六月初高考日,我家对面的中学是考场。那几天人们如临大敌。门口马路上全是车。有考生家长的车,有警车,还有救火车、救护车,全停在马路中心,只留下最里面的一条道通行。6月8日晨起无事,我就读《梦粱录》,这是本记南宋都城临安风俗的书。正巧读到《诸州府得解士人赴省闱》一节,发现南宋之时的“高考”,也是极为热闹的。“诸州士人,自二月间前后到都,各寻安泊待试”,考日定下来,又都要移住考场附近,看考场(“就看坐图”)。之后连考三天:正日、次日、第三日。考试日当天,参考者大早集中于贡院竹门外,候开门,放入,找座位(“分廊坐讫”),先是焚香而拜,敬各神灵。之后“方下帘幕”,出示题目于厅额,考前也可以答疑,之后“各就位作文”,“至晡后开门,放士人出院”——下午五点前开门,放考生出。交卷于“中门外”,书知姓氏,试卷入柜而出。士人在贡院中,自有卖墨水的(应该是砚好了的),卖点心、泡饭、菜肉的等,也有巡视的人。所上交的试卷,要封卷头、编号,之后发往誊录的地方,由专人誊录(这个工程量不小啊),再给改卷官去批改,被选中的卷子,进行核对之后,方呈主考官,再取出“真卷”,“点对批取”,之后,就是等候放榜了。

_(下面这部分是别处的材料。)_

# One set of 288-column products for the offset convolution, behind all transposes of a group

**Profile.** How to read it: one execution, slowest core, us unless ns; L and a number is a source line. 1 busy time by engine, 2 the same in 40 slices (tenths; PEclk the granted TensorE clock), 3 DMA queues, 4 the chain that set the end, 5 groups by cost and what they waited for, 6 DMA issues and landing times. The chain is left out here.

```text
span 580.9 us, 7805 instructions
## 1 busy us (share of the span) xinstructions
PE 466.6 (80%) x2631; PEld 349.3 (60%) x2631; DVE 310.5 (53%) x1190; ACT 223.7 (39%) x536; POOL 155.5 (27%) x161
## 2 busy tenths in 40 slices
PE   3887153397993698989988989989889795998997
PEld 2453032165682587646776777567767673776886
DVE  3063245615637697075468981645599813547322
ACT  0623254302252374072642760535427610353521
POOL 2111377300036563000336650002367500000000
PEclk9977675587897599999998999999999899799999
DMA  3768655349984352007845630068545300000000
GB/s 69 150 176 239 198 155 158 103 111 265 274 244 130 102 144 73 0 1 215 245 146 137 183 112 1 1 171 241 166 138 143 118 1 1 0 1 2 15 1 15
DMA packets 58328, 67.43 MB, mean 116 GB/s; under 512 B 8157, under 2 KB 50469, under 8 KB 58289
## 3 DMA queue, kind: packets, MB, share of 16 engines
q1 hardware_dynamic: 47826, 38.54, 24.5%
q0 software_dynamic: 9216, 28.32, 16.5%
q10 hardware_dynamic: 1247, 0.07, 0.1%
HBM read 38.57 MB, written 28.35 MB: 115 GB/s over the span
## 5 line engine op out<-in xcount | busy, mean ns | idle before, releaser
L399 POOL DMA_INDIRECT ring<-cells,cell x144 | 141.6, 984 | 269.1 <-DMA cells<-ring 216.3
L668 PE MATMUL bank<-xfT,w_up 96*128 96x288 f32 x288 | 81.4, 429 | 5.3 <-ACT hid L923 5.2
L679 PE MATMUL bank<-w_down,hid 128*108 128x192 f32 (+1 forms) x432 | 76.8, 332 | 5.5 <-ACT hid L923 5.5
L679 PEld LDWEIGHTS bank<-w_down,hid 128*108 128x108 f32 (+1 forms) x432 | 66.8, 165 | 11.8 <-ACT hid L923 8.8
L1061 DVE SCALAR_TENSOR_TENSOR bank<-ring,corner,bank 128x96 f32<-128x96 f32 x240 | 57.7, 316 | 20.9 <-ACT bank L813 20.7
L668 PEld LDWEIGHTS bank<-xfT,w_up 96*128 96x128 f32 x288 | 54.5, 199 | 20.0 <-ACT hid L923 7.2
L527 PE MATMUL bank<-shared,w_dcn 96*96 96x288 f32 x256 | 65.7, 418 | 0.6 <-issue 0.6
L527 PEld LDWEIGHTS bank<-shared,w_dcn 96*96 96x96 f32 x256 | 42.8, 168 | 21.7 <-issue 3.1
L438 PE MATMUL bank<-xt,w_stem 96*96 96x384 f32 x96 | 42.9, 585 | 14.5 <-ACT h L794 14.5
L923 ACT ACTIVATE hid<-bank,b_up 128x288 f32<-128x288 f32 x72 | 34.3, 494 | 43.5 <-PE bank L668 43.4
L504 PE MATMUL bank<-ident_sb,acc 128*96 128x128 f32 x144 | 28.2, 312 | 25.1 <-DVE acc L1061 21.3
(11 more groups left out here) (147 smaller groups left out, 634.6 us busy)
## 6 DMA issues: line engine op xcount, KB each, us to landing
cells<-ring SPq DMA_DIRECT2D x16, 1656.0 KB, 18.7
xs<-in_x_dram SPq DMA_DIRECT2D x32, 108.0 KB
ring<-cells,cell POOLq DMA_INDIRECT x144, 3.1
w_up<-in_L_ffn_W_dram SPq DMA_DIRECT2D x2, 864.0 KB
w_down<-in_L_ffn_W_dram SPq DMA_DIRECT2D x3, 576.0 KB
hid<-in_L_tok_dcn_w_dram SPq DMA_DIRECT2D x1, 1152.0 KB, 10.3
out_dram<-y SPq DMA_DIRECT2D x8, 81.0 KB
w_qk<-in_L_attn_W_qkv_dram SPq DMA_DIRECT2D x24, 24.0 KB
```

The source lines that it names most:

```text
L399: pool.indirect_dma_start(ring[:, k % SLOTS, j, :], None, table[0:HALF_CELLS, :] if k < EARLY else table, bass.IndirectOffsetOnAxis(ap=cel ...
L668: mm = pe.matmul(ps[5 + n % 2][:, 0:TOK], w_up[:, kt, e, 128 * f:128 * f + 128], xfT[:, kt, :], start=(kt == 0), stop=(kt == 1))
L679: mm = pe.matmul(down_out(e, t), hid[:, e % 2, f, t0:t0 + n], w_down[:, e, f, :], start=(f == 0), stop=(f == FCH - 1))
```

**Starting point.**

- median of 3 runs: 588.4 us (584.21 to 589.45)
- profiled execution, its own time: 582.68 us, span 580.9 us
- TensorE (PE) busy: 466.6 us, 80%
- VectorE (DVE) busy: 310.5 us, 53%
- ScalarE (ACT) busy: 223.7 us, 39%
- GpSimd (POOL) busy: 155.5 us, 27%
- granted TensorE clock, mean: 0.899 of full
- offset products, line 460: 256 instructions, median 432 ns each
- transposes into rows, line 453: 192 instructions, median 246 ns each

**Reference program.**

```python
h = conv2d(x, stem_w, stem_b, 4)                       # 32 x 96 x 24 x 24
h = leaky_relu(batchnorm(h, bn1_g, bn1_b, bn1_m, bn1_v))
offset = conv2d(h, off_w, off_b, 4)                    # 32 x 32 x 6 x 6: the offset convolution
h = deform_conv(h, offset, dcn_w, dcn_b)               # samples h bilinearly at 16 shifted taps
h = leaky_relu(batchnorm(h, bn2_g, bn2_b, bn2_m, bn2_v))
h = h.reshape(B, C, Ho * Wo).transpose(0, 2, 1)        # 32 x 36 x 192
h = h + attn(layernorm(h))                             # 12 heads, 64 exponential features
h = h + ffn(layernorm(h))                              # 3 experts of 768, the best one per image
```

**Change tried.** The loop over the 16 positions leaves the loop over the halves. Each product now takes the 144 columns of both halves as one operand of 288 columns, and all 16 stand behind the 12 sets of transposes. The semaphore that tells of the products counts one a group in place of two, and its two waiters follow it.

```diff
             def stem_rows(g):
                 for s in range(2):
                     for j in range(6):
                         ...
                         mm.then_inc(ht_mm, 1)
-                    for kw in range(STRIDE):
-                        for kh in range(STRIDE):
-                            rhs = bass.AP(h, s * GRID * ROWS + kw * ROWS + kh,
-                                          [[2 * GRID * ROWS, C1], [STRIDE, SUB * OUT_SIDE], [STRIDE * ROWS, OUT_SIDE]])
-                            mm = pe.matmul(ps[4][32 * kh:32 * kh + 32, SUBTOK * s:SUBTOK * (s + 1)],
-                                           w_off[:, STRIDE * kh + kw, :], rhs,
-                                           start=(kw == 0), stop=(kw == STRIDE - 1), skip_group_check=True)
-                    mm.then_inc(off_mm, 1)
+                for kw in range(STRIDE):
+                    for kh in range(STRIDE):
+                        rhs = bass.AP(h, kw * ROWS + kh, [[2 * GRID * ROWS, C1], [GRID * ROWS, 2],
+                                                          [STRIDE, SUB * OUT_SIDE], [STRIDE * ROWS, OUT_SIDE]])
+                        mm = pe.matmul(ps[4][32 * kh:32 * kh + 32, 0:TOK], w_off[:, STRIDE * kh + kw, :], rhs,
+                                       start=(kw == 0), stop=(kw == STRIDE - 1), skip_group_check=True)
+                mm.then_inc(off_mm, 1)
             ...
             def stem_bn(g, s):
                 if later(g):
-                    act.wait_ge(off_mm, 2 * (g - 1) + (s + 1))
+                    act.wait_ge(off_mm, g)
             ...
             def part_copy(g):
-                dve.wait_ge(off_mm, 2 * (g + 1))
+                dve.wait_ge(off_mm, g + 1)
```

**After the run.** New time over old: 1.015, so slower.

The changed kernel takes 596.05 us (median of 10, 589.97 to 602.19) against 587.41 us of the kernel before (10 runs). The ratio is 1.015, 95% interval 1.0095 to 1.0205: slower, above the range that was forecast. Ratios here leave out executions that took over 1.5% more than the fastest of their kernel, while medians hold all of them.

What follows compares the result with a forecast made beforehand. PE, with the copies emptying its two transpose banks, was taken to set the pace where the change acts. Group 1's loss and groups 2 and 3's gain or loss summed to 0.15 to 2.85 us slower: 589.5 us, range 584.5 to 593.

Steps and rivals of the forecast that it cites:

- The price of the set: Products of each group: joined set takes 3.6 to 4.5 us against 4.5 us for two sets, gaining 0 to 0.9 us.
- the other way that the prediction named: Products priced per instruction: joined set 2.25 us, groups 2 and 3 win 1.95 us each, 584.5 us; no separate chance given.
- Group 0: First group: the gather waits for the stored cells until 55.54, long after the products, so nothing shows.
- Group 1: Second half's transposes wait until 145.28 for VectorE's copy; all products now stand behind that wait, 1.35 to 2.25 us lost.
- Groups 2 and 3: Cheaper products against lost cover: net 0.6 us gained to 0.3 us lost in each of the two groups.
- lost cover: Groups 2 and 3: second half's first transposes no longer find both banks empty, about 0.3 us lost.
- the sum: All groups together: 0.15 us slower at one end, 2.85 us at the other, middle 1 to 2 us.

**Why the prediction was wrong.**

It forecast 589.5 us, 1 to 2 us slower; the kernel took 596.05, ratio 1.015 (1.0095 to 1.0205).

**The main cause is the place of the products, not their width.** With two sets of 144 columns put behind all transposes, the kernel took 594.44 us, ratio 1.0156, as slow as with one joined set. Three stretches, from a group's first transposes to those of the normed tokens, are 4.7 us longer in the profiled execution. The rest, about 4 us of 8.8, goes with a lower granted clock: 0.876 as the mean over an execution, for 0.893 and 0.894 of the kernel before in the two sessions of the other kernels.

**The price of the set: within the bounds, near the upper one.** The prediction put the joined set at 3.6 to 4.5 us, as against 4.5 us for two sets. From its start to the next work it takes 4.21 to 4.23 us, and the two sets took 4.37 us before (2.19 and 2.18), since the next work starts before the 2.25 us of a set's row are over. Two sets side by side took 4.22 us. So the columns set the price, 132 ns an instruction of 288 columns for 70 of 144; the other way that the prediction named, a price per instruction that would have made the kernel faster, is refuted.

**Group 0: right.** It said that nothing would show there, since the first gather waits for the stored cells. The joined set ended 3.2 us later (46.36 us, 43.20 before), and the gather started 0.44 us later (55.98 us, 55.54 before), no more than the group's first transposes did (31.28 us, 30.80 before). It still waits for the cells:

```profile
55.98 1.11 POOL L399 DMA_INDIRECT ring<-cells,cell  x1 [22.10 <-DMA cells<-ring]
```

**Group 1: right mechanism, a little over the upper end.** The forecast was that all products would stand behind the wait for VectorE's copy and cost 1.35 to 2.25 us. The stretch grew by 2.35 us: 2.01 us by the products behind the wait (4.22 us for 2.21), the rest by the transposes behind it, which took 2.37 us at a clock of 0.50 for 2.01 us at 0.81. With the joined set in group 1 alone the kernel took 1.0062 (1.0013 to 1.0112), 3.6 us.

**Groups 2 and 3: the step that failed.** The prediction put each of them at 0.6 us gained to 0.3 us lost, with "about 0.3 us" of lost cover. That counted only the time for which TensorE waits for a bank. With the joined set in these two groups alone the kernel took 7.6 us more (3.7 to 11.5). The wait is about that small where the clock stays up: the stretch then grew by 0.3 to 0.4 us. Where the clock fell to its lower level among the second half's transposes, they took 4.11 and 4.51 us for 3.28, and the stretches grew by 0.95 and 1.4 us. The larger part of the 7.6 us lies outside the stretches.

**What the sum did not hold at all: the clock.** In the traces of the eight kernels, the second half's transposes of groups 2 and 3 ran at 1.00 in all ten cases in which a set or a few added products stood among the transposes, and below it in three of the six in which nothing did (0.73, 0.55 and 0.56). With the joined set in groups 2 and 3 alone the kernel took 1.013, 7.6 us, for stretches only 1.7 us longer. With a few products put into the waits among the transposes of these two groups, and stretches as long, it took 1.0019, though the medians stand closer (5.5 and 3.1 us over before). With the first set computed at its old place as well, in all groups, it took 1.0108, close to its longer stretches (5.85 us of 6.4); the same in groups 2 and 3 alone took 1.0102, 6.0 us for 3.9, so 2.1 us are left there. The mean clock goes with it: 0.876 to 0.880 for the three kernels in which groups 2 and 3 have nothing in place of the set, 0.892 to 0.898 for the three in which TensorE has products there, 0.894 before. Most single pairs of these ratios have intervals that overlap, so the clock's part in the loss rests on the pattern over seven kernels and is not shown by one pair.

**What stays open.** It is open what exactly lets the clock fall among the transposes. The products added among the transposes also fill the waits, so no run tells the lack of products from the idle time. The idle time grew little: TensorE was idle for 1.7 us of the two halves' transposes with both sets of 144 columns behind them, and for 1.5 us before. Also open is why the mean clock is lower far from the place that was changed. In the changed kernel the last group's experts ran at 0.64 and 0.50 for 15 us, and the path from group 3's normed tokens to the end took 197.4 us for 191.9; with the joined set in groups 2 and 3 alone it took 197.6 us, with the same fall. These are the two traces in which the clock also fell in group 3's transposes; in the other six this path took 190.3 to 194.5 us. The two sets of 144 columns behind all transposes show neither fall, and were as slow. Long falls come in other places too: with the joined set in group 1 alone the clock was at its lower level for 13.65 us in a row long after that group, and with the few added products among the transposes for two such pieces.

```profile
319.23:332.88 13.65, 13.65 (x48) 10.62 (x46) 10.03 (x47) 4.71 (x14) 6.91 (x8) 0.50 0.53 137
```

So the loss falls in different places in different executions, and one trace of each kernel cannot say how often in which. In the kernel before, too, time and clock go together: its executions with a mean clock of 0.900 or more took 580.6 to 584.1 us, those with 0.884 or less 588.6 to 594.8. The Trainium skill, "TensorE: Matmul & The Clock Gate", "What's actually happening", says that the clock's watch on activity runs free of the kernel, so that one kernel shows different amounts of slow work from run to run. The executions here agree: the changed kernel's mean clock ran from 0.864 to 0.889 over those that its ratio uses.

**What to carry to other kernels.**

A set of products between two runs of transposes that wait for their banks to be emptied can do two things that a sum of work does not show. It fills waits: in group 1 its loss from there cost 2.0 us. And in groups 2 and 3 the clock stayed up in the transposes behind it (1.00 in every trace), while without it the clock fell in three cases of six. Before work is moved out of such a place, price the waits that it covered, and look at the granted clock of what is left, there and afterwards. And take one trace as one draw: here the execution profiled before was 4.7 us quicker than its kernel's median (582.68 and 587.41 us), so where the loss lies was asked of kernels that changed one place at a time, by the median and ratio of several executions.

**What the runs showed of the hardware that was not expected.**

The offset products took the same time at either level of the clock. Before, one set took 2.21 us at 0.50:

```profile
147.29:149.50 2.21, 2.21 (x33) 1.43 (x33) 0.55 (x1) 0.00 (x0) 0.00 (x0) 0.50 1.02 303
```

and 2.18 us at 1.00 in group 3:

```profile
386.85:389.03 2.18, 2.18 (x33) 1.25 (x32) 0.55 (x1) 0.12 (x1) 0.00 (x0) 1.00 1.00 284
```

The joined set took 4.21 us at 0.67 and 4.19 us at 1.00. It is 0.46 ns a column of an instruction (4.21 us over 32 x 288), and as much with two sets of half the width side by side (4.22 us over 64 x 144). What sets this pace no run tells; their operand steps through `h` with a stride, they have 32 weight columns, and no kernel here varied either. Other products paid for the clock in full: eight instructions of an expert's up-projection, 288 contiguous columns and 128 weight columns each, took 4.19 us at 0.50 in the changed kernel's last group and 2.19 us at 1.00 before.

这个日子,也是各商铺买卖最好的时候。三年一次,到省士人,不下万余人,骈集都城。铺席买卖如市,俗语云“赶试官生活”,应一时之需耳。这也是一种古时的“考试经济”。

我今生共参加过两次高考,都没能考上,成为一生的痛。说来惭愧,我们七岁入学,正是1969年,先是在生产队的小学读了两年,读了什么,没有任何印象,就记得课本上的两张图画——天安门和南京长江大桥。三年级转入县城北小学,算是进了县城,可跳过了一二年级的课程,致使我至今连汉语拼音都不会,不能懂平仄,更不会电脑拼音输入法。进入中学赶上二十世纪七十年代,我们满脑子的“批林批孔”、阶级斗争、“破四旧”、学工学农,学校的窗子玻璃永远残缺不全,不是在校农场劳动,就是在去往校农场的路上。进入高中,正值青春,长夏日暖,思虑绵绵,快进高二时,恢复高考,学校开始抓教育,我如梦初醒,开始爱上学习,也多是好胜之心作怪。高二分出尖子班,只此一班,我以第十七名考入,这大约是我中学时代最值得骄傲之事。1979年高考,考试前还与前排的同学打闹。成绩下来,距离分数线相差二十几分。一班的同学大半已经考走,我落单下来。先到我母亲上班的工厂(砖瓦厂)削了一个暑期的砖坯,弄得人黑如驴蛋。之后又转到我父亲工作的乡镇中学代课,教初一语文,教了一学期。等第二年暑假,考上大学的同学放假回来,穿着各自学校的汗衫,在县球场踢球,而我无所着落,这时才心下冰凉。无奈再去补习,第二年又考,以几分之差二次落榜。然而这似有了希望,于是再去补习,才上一个月,忽然有个一起补习的同学说银行招干,不用考试,在高考落榜生中依分招收。我和该同学一起去报名,拿去高考成绩,人家规规矩矩,自高而低依次录取,不想我竟被招上了,就这样稀里糊涂进了银行,参加了工作,从此再与高考无缘了。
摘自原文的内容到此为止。